The quick and easy way of accelerating the above is to use numba to compile just the above function. This is done in life_jit.py. This improves things to about 20 fps, almost thirty times as fast. But I regard numba as rather dangerous in python. Not all functions can be compiled with it, and global variables in compiled functions become read-only constants, which can cause code to start behaving differently without warning. On some platforms (such as MacOS) numba can be hard to install.

However, a good python programmer worried about speed would never write code like the above when there are alternatives such as

def evolve(grid):
    size=len(grid)
    new_grid=np.empty((size,size),dtype=np.uint8)
    for i in range (0,size):
        if (i==0):
            column=grid[0,:]+grid[1,:]
        elif (i==size-1):
            column=grid[size-2,:]+grid[size-1,:]
        else:
            column=grid[i-1,:]+grid[i,:]+grid[i+1,:]
        neighbours=column-grid[i,:]
        neighbours[1:size]+=column[0:size-1]
        neighbours[0:size-1]+=column[1:size]
        amask=np.logical_and((neighbours==2), (grid[i,:]==1))
        amask=np.logical_or(amask, (neighbours==3))
        new_grid[i,:]=amask.astype(np.uint8)

    return new_grid

This code, called life_vec.py, avoids most loops in favour of operations on arrays, and achieves 18 fps, so 90% of the speed of the numba version.

It is arguably less clear. It takes a little thought to realise that the array neighbours really does end up with a count of the number of neighbours for a column of the grid. It does, for firstly neighbouring columns are summed into the column array, and then this is accumulated with offsets of -1, 0 and 1, which effectively sums over neighbouring rows.

Some of the syntax is perhaps a little obscure. The expression (neighbours==2) produces a logical array of the same size as the array neighbours whose values are true when the condition is true for the corresponding element in neighbours, and similarly for (grid==1). The np.logical_ operations perform the logical operations element-wise on a pair of arrays, and then the .astype line converts the logical array to an integer array.

The code is not perfectly optimised.
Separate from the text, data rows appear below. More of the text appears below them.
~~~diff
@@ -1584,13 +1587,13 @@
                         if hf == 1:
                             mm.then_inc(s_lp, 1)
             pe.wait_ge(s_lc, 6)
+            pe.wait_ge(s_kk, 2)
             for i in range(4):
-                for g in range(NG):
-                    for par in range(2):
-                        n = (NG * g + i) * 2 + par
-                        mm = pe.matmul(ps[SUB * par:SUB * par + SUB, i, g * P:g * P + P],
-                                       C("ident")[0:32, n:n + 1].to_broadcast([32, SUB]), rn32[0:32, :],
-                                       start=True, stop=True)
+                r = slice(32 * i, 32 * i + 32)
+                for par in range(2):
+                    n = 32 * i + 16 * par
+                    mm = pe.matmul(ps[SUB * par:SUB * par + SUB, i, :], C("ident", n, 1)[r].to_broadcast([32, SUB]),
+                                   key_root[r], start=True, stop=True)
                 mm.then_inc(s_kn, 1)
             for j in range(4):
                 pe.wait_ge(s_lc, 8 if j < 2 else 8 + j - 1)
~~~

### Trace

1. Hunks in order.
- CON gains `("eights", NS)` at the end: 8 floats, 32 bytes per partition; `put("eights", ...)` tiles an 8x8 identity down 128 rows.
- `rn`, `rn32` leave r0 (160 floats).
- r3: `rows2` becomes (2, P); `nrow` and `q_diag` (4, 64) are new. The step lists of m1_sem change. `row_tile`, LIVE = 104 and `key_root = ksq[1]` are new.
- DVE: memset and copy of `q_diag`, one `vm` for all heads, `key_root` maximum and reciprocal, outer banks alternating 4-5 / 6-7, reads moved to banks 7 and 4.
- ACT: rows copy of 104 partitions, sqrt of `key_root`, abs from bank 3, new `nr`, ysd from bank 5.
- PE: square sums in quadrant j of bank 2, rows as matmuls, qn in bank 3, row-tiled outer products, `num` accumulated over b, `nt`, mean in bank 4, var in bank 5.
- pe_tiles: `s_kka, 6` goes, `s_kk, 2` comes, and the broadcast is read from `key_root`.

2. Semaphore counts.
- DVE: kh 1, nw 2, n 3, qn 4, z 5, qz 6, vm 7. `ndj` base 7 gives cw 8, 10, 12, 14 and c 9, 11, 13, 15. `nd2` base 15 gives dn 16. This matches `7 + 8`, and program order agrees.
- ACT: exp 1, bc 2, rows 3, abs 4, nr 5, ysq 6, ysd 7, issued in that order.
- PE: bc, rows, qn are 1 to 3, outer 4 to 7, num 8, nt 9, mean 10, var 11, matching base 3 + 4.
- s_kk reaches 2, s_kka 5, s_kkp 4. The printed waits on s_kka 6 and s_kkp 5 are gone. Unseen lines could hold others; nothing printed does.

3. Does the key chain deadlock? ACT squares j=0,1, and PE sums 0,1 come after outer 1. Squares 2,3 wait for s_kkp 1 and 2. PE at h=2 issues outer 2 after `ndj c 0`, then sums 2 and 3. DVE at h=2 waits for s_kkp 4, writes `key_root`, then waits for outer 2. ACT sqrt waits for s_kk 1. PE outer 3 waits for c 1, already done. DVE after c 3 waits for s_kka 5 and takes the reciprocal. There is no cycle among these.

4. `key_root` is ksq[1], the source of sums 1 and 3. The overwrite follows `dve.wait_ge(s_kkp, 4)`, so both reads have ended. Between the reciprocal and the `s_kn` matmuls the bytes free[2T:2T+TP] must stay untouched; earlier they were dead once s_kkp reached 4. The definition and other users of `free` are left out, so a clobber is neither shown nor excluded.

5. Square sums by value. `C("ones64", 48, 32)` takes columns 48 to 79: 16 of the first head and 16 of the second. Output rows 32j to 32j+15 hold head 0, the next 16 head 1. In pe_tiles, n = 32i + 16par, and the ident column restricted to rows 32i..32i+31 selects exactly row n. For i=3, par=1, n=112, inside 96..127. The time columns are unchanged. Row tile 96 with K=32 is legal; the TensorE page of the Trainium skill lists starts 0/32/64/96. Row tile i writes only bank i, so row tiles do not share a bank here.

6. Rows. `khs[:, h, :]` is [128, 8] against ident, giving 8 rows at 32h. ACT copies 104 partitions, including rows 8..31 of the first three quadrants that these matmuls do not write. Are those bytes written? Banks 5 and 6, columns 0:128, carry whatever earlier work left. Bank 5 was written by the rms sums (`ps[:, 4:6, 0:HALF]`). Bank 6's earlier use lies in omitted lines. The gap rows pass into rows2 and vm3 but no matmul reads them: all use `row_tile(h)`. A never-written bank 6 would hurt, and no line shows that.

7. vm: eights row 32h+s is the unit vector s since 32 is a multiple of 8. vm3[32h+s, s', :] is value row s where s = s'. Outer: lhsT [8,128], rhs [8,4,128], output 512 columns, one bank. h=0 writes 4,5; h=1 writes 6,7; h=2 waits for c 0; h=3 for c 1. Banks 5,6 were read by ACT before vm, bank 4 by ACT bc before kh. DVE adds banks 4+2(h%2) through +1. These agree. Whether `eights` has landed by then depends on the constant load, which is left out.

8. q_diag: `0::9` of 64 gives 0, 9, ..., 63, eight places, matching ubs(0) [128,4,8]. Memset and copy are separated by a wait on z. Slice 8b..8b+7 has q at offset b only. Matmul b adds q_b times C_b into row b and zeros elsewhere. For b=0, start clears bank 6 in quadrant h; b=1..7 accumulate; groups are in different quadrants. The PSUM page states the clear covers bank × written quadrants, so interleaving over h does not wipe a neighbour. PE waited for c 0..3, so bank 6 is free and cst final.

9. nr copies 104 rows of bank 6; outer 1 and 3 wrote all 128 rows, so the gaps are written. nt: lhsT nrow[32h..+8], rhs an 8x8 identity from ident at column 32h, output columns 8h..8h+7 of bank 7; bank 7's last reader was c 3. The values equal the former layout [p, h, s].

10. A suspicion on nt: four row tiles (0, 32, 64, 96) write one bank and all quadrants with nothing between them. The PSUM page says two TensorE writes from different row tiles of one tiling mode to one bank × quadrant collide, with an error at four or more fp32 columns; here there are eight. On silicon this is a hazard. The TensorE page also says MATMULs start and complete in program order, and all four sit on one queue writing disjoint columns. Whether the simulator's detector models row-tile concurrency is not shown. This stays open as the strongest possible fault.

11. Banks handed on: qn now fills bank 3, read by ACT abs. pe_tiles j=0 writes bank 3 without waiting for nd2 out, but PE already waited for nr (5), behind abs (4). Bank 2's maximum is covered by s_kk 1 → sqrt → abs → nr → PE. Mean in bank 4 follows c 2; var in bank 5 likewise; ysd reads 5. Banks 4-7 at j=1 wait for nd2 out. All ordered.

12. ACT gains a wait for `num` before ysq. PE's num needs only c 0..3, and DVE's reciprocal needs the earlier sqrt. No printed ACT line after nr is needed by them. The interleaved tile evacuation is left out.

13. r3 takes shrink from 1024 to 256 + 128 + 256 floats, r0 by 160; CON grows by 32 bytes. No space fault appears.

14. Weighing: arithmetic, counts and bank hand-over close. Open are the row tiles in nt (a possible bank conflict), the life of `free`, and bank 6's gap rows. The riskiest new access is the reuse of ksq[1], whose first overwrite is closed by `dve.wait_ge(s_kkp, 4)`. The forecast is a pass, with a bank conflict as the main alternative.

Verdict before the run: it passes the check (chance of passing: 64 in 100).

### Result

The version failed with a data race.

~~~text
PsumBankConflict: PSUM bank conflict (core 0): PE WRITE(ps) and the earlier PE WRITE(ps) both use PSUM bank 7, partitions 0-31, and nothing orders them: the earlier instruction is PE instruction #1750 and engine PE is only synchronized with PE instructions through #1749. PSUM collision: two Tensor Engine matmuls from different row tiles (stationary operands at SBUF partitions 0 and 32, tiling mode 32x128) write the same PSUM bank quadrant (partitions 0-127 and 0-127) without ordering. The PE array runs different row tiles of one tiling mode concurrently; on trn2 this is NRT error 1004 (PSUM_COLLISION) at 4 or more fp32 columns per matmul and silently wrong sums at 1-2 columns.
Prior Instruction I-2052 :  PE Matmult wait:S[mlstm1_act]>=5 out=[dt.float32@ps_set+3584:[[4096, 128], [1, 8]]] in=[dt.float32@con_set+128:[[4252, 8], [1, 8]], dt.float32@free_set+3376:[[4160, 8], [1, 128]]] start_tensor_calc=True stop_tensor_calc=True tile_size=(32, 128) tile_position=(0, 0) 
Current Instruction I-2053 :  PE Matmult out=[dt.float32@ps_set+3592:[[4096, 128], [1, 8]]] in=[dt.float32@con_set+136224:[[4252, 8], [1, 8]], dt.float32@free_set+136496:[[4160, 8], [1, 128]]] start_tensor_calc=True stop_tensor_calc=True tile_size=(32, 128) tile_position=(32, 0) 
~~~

But now the interpreter needs to translate the lines in the inner loop size times per update of the 2D array, which is 120 times using the example initialisation. In the code with multiple loops, the line

  if (grid[ii,jj]==1): neighbours+=1

was being passed through the interpreter about 9xsize2 times for each update, which, with size=120, is almost 130,000 times per update.

Python programmers refer to the process of replacing loops with scalar operations on array elements by operations on whole dimensions of an array at once as vectorisation, hence the name of this example.

The code given on the main Life page adds a basic rle file reader, and pads rather than clears the grid if the grid size is increased.

Further Ideas

The Life program above allows one to stop the simulation. When stopped, one can toggle individual cells with a mouse-click, and even add one type of "glider" with a right mouse click. There are many different sorts of small pattern which have been identified within Life, and some can be observed by replacing the lines between

## Initial configuration

and

## End initial configuration

with

size=40
grid=np.zeros((size,size),dtype=np.uint8)

grid[9][21]=1
grid[10][20]=1
grid[10][21]=1
grid[11][20]=1
grid[11][21]=1
grid[12][20]=1

grid[2][2]=1
grid[2][3]=1
grid[2][4]=1
         
glider(grid,2,32)

for i in range(21,31):
    grid[i][8]=1

grid[25][35]=1
grid[26][35]=1
grid[27][35]=1
grid[28][35]=1
grid[29][34]=1
grid[25][34]=1
grid[25][33]=1
grid[26][32]=1
grid[29][32]=1

speed=.25

For this small size a delay is added to make it easier to see how things evolve. The above shows patterns with periods of one, two and fifteen, as well as two patterns which translate themselves indefinitely and so disappear off the grid.

Other simple starting positions can be found on Wikipedia.